他果然又费力的低声重复了一遍,可我还是没有听清。 
我疑问的嗯了一声。 
他似乎是不耐烦了,毫无力道的推了我一把,然后下了床,赤脚踩到冰凉的地上。他犹豫的站了一会儿,就要往外走,我连忙拉住他:“你要出去冻死吗?” 
他的力气是比不过我的,但是他似乎是很坚决的不想留在这里,我把他拉回来,他便又站起来,如此反复几次,我无可奈何的把他按在床边,然后叫人进来。 
“皇上怎么了?”玉琳等人跑进来,看到我按着不时挣扎一下的元修,不禁惊诧的问。 
“他不住的要出去,可是天这么冷……”我把他交给围上来的宫女,无奈的擦了擦额上的汗。 
“这是怎么了?”门口突然响起一个陌生的男人声音。我扭头一看,竟是高欢。他来的无声无息,屋内的人竟都没有察觉。 
宫女齐齐的跪下,屋内只有我站在一边擦汗,床上的元修趁机坐了起来,怔怔的看着地上的宫女。 
“这是怎么了?”他似是疑惑似是烦恼的又问了一边。 
“皇上想要出门,连鞋子也没有穿就”前头的小宫女战战兢兢的答道。 
高欢皱了皱眉:“出去做什么?” 
“不清楚。”我答道。 
高欢看了我一眼,点点头:“好啊,皇上要出去,就让他出去好了,你们让开。”语毕,他也站到了一边,向元修做了个“请”的手势。 
元修站了起来,表情仿佛是有些惊恐,突然,他快步走向门口,高欢一侧身,给他让了路。我也跟了上去:“高大人,我说,这是要冻出病的!” 
“没那么娇贵!”他也同我一起跟上了元修。 
事实上元修只走到大门口便被冷风阻住了脚步,他转身站到了椅子上,居高临下的看着我和高欢,渐渐的,脸上显出一种委屈的表情。 
我从未见过元修委屈的样子,在我的印象中,他的脸上有过疯狂,有过狠毒,有过冷漠,有过惊恐,唯独不曾露过委屈。他是自己长大的孩子,无论是害了人还是被人害,他都觉得是情理所容的,而且也无人可去倾诉他的抱怨。 
他又含糊的说了一句,我转身问高欢:“高大人,皇上总是含糊的说这句话,我听不懂,你来听听看。” 
高欢低头想了想:“我怎么听着像是鲜卑语,不过我也不是很懂,得让他说的清楚一点。” 
我走过去,好声气的对元修说:“来,再说一遍。” 
元修看着我,慢慢的,重复了一遍。 
我扭过头看着高欢。他迟疑的说:“好像是一个女人的名字大概是护莲,什么人叫护莲?” 

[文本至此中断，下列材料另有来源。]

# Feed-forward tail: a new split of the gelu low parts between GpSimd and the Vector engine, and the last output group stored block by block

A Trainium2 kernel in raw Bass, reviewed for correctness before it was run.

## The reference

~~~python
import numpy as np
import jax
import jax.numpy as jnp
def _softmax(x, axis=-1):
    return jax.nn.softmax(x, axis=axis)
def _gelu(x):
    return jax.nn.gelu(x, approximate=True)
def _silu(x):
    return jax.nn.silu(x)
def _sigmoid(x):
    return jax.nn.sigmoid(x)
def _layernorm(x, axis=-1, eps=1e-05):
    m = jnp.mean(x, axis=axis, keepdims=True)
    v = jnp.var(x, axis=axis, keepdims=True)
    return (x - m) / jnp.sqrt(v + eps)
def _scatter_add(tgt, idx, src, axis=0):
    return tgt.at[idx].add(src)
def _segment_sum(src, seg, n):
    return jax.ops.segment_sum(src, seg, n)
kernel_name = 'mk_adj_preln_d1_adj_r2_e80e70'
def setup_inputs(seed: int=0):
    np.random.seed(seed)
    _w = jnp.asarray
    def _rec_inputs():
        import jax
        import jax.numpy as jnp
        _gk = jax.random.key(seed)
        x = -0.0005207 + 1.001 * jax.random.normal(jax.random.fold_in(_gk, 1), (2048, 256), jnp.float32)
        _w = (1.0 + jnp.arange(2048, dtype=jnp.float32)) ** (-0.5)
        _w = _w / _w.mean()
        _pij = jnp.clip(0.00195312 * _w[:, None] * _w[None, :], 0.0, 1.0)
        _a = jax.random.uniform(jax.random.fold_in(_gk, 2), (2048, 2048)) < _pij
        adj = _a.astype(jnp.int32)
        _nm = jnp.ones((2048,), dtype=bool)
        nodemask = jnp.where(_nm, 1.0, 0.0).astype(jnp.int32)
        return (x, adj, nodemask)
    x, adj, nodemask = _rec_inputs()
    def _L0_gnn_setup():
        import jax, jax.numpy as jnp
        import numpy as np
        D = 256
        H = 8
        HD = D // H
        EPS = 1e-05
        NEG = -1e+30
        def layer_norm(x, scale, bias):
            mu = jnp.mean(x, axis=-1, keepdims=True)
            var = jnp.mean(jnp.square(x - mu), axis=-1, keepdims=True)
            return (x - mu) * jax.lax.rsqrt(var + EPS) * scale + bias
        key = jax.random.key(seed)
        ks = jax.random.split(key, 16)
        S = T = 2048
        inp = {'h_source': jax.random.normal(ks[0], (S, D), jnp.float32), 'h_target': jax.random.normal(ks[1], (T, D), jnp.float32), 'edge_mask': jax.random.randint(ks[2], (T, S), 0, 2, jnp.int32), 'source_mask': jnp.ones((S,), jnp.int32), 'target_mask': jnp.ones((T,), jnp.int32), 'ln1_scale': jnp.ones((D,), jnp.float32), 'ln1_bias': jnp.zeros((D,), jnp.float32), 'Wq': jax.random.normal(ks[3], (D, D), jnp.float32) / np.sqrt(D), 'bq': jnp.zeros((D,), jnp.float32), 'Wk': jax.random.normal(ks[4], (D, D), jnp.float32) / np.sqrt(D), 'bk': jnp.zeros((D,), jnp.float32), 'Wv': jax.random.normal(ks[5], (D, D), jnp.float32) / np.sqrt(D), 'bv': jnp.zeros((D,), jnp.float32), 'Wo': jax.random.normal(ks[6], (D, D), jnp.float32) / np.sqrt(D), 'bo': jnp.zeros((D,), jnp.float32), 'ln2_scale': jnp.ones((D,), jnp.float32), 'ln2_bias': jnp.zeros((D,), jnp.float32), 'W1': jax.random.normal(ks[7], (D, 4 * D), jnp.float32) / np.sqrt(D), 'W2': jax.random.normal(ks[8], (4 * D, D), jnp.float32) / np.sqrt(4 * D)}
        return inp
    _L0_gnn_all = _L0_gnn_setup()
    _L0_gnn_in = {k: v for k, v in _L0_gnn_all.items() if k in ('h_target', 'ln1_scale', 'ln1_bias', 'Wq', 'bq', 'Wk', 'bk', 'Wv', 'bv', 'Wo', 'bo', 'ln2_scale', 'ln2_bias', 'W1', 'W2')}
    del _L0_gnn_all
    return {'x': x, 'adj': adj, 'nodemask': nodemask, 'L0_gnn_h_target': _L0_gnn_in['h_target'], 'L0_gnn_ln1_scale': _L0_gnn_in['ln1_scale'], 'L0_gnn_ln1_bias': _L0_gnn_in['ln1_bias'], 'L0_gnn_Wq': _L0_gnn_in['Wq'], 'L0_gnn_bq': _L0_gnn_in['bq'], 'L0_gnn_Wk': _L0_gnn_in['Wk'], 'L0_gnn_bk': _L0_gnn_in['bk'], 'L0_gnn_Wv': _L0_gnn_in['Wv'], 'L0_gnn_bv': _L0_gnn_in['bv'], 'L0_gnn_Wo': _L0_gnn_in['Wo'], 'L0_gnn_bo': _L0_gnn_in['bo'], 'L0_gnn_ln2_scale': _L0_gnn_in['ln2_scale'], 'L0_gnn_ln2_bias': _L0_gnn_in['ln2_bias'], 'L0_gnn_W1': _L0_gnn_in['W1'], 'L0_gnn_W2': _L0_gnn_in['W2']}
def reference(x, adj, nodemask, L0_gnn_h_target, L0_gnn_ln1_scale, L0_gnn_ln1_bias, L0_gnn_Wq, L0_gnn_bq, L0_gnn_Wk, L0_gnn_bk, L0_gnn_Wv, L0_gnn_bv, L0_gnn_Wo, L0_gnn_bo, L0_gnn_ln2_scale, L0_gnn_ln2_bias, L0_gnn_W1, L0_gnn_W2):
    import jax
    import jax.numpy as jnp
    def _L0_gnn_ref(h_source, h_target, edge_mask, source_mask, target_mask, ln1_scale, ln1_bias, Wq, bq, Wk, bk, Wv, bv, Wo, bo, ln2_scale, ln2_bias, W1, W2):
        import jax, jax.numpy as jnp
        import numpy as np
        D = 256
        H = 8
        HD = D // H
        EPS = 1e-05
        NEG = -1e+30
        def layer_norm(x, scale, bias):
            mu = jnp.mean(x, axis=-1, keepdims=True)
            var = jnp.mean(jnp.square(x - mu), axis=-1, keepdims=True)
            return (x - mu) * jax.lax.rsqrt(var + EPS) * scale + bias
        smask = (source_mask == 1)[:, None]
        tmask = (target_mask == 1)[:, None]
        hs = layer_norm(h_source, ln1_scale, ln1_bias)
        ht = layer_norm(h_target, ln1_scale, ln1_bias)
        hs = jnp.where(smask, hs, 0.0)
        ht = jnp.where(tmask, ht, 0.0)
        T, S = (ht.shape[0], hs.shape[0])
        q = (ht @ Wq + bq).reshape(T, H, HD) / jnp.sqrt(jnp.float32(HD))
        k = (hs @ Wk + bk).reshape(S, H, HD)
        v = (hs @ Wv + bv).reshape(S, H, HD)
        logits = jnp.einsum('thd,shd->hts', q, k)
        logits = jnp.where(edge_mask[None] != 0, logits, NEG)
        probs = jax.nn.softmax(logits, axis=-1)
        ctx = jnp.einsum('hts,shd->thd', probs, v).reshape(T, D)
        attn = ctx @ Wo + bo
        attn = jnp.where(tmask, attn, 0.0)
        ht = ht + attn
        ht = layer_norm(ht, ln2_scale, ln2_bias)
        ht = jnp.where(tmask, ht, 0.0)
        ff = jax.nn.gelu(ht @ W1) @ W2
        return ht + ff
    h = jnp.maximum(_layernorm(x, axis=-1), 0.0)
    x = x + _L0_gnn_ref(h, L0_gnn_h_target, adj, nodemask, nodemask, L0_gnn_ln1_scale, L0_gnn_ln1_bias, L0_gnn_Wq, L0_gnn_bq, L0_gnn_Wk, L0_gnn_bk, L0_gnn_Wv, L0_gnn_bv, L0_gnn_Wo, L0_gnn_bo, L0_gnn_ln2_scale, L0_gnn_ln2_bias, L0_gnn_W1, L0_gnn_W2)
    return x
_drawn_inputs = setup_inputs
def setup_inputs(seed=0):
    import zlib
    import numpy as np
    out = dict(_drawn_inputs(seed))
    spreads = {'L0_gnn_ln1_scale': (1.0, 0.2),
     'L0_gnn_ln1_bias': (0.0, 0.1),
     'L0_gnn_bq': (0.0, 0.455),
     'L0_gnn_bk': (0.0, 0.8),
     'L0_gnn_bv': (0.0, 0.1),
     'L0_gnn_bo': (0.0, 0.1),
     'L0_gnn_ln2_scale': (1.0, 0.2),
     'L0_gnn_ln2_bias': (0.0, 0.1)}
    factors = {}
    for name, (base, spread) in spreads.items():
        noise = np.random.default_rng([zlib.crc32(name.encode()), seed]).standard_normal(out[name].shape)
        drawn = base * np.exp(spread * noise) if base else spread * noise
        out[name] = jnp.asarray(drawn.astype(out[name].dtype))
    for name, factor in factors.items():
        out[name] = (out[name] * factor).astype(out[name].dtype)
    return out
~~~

这里的宫女里没有叫做护莲的,我索性直接去问元修:“谁是护莲?” 
元修这时正在仰头看着天花板,听到我的话他也不低下头,但是出乎所有人意料的是,他突然清晰的答道:“我的乳娘。” 
高欢几步跨过来:“你能说话了?” 
他紧紧的捏住元修的小腿,这让元修惊恐起来,他弯下腰把住高欢的手腕,睁大了乌黑的眼睛,慌乱的的啊了一声。 
高欢意识到了自己的失态,忙放开了手把元修扶下来,几名内官走过来,将元修带回了房。 
我对高欢道:“高大人,我想知道,皇上吃的,到底是什么东西。” 
他命周围人退下,然后答道:“我不大清楚,不过皇上天性顽劣,这么着都除不掉他那胡闹的心呢。” 
“高大人,你应该告诉我,我现在不知道皇上到底是疯了还是傻了。” 
“我也不知道。准确地说,就是神志不清罢!”他颇有风度的笑了笑,站起身:“劳烦先生费心了。” 
我站起来拱了拱手:“高大人言重了。” 
待到高欢离去,我急忙走回元修的卧室,他缩在一件阔大的毛皮斗篷里,无精打采的歪着头。 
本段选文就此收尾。